Word for word, restate the lines of the data from the first through the one containing "- nc_job becomes", and nothing else.

(Collected data entries)
"""
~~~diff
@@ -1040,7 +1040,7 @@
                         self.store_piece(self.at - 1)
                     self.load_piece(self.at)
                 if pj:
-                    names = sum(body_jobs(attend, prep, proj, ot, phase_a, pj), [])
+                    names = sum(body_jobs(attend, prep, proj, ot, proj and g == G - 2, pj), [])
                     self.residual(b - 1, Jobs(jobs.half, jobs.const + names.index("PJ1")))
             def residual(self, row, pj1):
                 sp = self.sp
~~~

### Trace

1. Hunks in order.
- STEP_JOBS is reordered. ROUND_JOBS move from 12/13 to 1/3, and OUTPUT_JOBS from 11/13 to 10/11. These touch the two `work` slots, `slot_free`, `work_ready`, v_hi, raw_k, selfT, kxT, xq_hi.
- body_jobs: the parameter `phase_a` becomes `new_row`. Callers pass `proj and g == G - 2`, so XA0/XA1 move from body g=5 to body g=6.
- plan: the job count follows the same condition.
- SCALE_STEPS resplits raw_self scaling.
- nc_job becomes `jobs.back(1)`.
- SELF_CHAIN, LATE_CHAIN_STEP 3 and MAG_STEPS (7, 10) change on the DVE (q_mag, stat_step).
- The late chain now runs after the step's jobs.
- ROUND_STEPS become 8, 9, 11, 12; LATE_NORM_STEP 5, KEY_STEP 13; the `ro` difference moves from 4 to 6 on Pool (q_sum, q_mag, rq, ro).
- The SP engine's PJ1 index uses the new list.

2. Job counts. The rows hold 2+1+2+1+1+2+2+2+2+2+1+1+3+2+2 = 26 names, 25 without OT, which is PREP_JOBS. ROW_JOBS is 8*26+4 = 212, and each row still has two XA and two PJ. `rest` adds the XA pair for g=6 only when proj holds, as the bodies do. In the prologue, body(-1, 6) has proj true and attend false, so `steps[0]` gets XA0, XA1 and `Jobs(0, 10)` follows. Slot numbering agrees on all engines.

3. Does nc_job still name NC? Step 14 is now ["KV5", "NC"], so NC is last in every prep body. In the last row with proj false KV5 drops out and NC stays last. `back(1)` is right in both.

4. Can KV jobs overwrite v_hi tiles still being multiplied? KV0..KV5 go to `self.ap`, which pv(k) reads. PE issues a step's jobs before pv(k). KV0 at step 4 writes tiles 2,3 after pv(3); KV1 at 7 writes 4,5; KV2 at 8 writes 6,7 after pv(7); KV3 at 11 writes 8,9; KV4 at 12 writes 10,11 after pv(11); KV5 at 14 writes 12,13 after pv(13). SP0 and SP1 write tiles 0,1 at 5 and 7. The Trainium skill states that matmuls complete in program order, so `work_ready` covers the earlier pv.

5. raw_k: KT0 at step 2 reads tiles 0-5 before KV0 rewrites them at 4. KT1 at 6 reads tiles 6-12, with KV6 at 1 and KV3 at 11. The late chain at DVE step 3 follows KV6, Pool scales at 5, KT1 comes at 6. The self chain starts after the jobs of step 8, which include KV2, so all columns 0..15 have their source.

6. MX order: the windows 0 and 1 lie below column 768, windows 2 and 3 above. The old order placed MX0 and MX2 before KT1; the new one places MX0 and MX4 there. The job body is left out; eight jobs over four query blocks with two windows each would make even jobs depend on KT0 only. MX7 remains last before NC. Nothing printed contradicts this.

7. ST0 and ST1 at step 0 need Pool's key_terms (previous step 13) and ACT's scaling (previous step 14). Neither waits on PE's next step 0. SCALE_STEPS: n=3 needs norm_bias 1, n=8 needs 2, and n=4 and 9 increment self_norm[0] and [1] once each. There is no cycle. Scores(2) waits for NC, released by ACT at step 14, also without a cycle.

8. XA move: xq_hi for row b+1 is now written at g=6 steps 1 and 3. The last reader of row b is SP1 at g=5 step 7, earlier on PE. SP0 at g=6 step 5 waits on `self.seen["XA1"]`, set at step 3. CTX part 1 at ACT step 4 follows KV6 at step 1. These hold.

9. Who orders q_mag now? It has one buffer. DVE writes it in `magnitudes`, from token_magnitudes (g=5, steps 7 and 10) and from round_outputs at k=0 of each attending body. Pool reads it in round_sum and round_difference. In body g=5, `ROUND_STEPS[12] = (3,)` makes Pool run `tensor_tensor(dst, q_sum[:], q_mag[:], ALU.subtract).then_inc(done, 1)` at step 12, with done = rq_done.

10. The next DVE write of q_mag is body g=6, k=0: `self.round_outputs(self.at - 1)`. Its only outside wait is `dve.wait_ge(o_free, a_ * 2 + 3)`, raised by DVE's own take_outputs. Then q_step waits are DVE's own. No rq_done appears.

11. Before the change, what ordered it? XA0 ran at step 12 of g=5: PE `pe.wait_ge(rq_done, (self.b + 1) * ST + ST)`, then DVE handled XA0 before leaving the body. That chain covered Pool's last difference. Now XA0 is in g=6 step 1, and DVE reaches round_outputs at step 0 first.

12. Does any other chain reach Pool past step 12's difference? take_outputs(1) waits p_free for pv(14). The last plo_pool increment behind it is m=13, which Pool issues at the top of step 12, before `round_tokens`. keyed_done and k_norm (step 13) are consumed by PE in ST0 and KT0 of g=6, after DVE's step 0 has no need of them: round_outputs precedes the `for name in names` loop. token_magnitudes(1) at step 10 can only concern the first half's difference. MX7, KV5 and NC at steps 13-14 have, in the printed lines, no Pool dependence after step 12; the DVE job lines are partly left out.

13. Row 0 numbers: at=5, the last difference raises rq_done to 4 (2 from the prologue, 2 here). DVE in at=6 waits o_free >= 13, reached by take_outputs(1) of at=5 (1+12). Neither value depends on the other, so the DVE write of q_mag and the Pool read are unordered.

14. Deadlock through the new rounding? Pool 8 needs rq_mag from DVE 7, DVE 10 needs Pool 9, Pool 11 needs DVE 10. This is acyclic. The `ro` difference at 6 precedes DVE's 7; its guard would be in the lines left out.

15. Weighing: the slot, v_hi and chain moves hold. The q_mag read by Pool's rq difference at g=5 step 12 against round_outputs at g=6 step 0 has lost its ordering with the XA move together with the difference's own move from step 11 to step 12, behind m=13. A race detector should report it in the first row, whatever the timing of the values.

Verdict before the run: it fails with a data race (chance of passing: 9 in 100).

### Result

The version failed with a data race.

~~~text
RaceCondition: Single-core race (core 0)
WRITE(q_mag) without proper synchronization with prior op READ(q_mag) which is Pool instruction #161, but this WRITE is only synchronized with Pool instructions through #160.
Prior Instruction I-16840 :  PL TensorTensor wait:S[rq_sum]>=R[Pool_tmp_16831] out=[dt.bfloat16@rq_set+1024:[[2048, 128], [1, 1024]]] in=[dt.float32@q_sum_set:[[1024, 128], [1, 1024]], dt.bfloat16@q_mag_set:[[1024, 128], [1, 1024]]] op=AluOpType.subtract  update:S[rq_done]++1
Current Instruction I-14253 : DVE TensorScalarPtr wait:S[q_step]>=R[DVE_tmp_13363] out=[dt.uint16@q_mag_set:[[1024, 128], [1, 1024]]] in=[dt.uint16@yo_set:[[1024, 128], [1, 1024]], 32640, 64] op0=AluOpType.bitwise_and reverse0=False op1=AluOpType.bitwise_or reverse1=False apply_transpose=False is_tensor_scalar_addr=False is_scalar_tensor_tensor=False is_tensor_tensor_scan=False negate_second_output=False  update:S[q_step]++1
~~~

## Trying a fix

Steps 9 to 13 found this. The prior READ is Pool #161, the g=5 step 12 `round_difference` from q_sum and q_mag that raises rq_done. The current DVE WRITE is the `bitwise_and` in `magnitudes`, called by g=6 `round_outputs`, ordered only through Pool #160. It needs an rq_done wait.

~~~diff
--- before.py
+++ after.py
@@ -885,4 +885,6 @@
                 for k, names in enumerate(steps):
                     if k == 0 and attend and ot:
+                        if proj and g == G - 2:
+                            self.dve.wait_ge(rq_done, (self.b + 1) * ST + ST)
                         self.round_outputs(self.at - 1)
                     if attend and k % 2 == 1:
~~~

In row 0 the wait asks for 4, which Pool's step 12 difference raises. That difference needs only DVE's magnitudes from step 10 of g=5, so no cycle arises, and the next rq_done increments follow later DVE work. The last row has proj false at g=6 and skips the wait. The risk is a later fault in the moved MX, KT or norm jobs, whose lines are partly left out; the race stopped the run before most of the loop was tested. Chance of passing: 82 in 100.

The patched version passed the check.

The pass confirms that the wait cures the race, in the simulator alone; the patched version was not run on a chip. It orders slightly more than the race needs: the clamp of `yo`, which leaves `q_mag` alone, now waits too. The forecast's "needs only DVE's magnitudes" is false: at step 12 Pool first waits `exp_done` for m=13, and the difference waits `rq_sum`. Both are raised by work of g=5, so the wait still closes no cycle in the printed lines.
"""
RESPONSE TO THE EXERCISE
~~~diff
@@ -1040,7 +1040,7 @@
                         self.store_piece(self.at - 1)
                     self.load_piece(self.at)
                 if pj:
-                    names = sum(body_jobs(attend, prep, proj, ot, phase_a, pj), [])
+                    names = sum(body_jobs(attend, prep, proj, ot, proj and g == G - 2, pj), [])
                     self.residual(b - 1, Jobs(jobs.half, jobs.const + names.index("PJ1")))
             def residual(self, row, pj1):
                 sp = self.sp
~~~

### Trace

1. Hunks in order.
- STEP_JOBS is reordered. ROUND_JOBS move from 12/13 to 1/3, and OUTPUT_JOBS from 11/13 to 10/11. These touch the two `work` slots, `slot_free`, `work_ready`, v_hi, raw_k, selfT, kxT, xq_hi.
- body_jobs: the parameter `phase_a` becomes `new_row`. Callers pass `proj and g == G - 2`, so XA0/XA1 move from body g=5 to body g=6.
- plan: the job count follows the same condition.
- SCALE_STEPS resplits raw_self scaling.
- nc_job becomes `jobs.back(1)`.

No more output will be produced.